What the Hell is Cum Town?

Christina Wolfgram
4 min readMar 9, 2022

Hello. If you’re reading this, I’m assuming a boy recently mentioned that Cum Town is one of his favorite things. And if you’re like me, you were like, oh wow, isn’t cumming kind of one of all of our favorite things? Well, the Cum Town he’s probably referring to isn’t a euphemism for having sex — as cute as that would be.

Cum Town is a dude podcast. And even its own hosts hate it.

A little background: Cum Town was started in 2017 by three comedian buddies, Nick Mullen, Stavros Halkias, and Adam Friedland. (I’m going to be completely honest with you. I know virtually nothing about these men, except that one of them is missing a front tooth. All of my research for this article involved questioning my 28-year-old boyfriend over breakfast and listening to some clips on YouTube. I never claimed to be a journalist!)

But here’s the gist. Cum Town started as a place for these three dudes to chat, call each other gay, and do celebrity impressions. They aren’t PC — in one clip I listened to, they refer to Michael Clarke Duncan’s character in The Green Mile as the r-word (uggghhhhh) — but they exude a weird, douchey confidence that smells strongly of late night Reddit scrolling.

Everyone and anyone is fair game for their doofus insults, especially each other. Personally, I would be super pissed if my friends insulted me on their podcast, but maybe I don’t have a great grasp on how men express their love for each other.

Boys freaking love this podcast.

They are not only keeping Cum Town alive, they are making the hosts ridiculously rich. Last I checked, in 2022 they make approximately $100k per month, just from Patreon. They must be getting paid well for ads, too, because according to my very reliable source (boyfriend), their recent episodes consist of 20 minutes of conversation and 40 minutes of rambling, borderline non-sensical advertisements for things like Delta 8 weed.

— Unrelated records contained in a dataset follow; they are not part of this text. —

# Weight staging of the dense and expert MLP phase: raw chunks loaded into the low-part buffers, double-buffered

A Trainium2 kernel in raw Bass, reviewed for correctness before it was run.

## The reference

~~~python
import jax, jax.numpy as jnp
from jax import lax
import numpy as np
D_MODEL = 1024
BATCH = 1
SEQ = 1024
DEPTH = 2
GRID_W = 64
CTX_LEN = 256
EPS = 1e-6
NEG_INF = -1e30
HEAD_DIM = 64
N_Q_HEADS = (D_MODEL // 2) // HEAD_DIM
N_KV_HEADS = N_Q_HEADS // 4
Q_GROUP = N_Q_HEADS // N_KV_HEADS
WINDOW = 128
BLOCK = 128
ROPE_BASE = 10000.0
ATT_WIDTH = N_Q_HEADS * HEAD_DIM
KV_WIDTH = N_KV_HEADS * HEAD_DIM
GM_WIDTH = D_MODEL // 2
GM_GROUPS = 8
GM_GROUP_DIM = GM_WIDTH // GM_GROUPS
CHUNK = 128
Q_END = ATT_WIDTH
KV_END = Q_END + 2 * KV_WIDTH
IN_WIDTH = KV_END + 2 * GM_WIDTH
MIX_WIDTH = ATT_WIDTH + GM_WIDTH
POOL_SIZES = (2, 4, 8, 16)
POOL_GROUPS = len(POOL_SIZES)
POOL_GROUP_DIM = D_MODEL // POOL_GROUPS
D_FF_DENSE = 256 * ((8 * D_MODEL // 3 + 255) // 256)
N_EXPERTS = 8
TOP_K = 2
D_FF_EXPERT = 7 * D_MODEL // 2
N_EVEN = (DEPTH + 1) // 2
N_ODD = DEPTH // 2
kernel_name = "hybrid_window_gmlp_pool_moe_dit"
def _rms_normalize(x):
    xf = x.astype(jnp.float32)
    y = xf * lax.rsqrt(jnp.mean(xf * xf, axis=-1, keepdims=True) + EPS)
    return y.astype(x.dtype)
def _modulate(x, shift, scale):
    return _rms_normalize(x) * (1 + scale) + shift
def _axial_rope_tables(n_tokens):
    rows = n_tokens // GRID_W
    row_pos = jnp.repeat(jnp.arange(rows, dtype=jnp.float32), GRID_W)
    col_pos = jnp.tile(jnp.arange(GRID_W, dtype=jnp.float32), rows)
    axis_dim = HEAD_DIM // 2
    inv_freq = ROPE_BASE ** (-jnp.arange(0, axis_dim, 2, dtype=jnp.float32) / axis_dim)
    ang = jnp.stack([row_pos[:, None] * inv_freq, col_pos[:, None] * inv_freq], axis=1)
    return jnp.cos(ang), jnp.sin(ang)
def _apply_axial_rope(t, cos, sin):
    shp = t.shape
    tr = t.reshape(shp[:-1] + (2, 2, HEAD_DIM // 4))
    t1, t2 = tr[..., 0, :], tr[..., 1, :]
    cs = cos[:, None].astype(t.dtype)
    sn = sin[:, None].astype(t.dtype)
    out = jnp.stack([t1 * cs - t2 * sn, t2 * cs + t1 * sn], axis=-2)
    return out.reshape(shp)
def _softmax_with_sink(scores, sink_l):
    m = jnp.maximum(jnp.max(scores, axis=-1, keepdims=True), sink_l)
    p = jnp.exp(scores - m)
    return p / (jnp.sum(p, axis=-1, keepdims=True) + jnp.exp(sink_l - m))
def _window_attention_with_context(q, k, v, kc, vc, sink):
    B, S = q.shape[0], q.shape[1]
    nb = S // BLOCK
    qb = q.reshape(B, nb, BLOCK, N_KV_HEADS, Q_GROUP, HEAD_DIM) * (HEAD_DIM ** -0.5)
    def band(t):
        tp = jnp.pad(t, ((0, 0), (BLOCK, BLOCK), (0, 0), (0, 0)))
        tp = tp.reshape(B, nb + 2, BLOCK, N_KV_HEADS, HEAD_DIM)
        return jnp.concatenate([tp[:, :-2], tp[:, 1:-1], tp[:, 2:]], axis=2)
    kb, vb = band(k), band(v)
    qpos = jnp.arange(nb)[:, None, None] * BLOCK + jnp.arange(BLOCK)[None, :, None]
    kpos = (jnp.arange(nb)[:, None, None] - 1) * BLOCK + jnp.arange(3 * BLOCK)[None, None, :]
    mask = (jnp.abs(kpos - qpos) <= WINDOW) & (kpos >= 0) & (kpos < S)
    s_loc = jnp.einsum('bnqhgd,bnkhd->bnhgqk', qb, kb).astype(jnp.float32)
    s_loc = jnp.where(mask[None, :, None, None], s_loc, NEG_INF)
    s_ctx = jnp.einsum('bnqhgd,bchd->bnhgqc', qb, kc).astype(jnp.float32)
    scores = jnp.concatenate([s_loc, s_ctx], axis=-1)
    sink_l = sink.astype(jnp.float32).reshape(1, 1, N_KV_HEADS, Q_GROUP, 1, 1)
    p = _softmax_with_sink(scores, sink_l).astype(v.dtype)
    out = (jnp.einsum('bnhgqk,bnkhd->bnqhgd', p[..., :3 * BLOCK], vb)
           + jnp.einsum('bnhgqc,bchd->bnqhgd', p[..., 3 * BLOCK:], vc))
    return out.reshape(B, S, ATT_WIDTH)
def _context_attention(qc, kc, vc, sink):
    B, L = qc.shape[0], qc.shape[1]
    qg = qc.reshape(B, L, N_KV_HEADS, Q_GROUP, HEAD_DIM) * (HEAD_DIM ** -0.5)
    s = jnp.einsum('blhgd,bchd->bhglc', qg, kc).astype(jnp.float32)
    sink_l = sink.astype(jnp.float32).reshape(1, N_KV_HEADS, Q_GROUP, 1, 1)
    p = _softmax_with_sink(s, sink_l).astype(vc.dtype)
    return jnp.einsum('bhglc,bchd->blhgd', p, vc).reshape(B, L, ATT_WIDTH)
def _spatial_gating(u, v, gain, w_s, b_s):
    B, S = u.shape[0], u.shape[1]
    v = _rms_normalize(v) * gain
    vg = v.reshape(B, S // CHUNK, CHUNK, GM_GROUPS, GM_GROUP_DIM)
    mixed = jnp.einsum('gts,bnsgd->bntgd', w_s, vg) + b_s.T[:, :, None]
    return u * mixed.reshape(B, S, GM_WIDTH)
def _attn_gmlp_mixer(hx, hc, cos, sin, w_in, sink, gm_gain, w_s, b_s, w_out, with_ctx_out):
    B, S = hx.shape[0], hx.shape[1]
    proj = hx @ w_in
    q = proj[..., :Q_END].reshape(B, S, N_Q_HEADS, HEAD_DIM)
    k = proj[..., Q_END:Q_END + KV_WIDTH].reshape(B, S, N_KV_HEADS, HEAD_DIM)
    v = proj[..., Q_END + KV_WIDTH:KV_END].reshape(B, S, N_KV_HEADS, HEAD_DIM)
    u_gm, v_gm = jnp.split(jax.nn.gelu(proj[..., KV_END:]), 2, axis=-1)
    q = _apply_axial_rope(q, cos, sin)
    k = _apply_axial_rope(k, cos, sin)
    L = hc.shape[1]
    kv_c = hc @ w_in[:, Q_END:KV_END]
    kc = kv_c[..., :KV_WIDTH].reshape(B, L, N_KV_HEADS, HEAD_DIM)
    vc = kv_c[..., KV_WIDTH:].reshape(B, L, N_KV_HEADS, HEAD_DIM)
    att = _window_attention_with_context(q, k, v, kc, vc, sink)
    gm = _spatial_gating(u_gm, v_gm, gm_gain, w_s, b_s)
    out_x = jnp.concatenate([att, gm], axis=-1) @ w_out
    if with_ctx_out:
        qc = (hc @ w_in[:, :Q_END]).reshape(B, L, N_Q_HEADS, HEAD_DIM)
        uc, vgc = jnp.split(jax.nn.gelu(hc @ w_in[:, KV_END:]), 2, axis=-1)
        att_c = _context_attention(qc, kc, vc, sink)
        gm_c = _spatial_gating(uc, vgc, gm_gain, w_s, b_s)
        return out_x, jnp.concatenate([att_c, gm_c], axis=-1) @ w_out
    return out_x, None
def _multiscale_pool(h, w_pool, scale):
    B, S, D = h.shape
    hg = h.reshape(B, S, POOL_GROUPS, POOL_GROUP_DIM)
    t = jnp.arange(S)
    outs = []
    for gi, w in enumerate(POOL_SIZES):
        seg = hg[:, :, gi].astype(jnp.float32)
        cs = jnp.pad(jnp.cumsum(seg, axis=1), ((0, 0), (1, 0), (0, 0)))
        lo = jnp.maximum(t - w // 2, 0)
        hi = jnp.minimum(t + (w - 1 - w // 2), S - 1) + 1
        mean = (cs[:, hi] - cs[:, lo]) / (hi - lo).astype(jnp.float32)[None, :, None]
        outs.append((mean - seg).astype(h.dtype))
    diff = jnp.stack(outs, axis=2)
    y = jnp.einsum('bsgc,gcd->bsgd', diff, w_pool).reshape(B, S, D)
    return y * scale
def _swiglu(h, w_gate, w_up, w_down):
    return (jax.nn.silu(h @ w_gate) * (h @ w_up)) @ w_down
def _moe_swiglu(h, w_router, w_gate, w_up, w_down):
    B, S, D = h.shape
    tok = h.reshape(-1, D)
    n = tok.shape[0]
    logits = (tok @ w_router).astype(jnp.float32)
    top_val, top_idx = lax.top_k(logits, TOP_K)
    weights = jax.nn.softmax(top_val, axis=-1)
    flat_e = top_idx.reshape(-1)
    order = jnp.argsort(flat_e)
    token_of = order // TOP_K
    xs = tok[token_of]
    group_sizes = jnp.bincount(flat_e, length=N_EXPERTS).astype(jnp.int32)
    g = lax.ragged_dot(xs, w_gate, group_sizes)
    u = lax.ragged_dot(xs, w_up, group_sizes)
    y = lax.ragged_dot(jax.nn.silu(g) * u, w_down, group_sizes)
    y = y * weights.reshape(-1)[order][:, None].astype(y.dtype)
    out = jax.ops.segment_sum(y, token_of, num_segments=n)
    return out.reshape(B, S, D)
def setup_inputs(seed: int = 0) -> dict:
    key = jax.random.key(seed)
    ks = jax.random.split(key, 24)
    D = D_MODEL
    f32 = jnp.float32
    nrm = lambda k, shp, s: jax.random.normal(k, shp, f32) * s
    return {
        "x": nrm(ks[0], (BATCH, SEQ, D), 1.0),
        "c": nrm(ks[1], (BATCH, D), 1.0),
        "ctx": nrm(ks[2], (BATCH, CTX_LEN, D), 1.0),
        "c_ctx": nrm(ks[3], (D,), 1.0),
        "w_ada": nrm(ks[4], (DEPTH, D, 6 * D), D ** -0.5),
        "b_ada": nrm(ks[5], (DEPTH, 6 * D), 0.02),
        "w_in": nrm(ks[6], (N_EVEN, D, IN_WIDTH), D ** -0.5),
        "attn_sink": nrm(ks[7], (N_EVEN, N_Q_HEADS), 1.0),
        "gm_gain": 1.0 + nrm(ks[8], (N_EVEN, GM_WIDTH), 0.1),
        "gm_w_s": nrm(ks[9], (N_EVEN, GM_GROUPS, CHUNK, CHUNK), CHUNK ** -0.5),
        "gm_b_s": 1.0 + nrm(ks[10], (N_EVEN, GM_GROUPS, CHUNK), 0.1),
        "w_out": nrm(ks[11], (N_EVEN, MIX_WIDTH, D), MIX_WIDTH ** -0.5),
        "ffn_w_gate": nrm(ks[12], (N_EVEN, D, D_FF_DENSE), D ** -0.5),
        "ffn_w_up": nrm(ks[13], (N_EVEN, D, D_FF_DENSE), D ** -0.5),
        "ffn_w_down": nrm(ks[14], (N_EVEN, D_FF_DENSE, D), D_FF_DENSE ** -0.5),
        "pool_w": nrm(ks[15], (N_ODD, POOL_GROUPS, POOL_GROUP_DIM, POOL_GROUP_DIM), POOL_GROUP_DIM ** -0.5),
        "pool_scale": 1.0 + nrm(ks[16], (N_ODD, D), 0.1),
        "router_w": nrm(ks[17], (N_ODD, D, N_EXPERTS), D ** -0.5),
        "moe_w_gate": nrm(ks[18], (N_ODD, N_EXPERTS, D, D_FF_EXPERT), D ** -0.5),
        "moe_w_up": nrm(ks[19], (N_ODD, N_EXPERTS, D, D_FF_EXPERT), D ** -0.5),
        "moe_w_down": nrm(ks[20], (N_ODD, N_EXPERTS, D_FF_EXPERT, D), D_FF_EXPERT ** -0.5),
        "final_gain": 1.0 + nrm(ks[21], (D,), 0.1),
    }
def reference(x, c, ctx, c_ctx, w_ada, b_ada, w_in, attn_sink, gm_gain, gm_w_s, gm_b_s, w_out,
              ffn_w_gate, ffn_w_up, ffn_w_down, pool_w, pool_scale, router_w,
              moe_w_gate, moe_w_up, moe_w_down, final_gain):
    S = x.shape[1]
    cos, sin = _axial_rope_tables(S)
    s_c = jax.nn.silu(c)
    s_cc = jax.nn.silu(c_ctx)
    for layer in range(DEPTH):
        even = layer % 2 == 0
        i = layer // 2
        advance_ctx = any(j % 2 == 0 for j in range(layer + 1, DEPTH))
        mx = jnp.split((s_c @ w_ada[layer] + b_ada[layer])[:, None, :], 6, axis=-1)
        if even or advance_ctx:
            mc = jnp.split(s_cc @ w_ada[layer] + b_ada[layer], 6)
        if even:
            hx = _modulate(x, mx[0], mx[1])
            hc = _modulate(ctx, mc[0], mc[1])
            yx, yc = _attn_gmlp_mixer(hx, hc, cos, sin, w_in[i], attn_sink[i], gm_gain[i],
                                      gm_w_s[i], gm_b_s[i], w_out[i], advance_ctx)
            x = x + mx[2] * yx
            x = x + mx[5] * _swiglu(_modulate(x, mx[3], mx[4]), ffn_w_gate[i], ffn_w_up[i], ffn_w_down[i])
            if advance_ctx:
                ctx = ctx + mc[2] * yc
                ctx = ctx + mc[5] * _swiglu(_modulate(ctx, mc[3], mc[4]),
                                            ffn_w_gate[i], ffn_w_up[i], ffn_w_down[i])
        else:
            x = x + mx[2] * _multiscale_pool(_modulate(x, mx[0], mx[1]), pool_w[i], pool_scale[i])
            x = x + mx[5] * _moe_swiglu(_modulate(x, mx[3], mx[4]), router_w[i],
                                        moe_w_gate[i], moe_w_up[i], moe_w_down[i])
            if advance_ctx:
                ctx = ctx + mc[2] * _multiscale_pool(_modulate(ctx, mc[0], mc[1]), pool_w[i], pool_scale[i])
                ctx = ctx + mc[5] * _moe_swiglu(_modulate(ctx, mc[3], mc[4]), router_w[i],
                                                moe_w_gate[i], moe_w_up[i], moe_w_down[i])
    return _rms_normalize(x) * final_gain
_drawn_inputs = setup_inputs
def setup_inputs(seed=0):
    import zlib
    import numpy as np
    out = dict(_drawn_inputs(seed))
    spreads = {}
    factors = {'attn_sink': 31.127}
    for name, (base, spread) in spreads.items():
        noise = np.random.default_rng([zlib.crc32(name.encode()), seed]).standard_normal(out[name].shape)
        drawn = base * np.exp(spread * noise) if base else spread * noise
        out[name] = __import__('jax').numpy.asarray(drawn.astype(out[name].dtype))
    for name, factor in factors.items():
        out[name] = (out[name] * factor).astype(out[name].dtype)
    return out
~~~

It should also be noted that “The Cum Boys” keep their production costs extraordinarily low. Instead of partnering with a company, hiring producers and editors, or … literally anything professional, the three sit around holding microphones, sometimes just in front of the tv. They’re living a sort of warped American dream: raking in money by hanging out with their friends, saying whatever they want.

Which is why they can’t stop making Cum Town. Even though they are sick of it.

Maybe its the pressure of a gargantuan audience or the thought of finding professional success as a host of a podcast called Cum Town, but these guys do not care anymore. Apparently, they regularly record four episodes at a time, releasing them with little to no editing, so oftentimes, you will fall into the middle of a conversation that started two episodes ago. Work smarter, not harder, I guess?

Glancing through their recent episodes on Spotify, I couldn’t even decipher what they were about. One was called “ffff” and the description offered no clarity, stating only, “fffffff.”

Huh???? Screenshot via Spotify

To be fair, I’ve saved a lot of rough drafts with similar titles. But I’ve also spent hours — days! — painstakingly writing and re-writing an Instagram caption, only for it to be met with meager likes and one terrible spam comment. It’s a little infuriating (a big middle finger to internet cancel culture/trying on the internet in general), but probably part of the Cum Town allure. If they don’t give a fuck, maybe you don’t have to either.

Dare I judge someone else’s way of temporarily cooling down the bubbling hot, low-grade stress simmering behind all of our eyes?

Yeah, maybe a little. I think the uber dumb, juvenile comedy of Cum Town rubs my inner nerdy good girl the wrong way. Like, guys, when you come over after school, please do NOT talk like that in front of my mom!

But you know what? Maybe I need to loosen the heck up. Because it’s not like I don’t listen to anything ridiculous. You could accuse true crime podcasts of being my Cum Town. They don’t accurately reflect my interests or even my personality, but for some ungraspable reason, they relax me. To take it to another level of what the heck, I regularly listen to true crime videos in ASMR, as in they are whispered. AND I send a handful of creators a few dollars a month on their Patreons. What the hell does that say about ME?

Yeah, that’s right. I said it RELAXES ME. Image via youtube.com/empressASMR

I guess we all need to indulge in a guilty podcast pleasure now and again.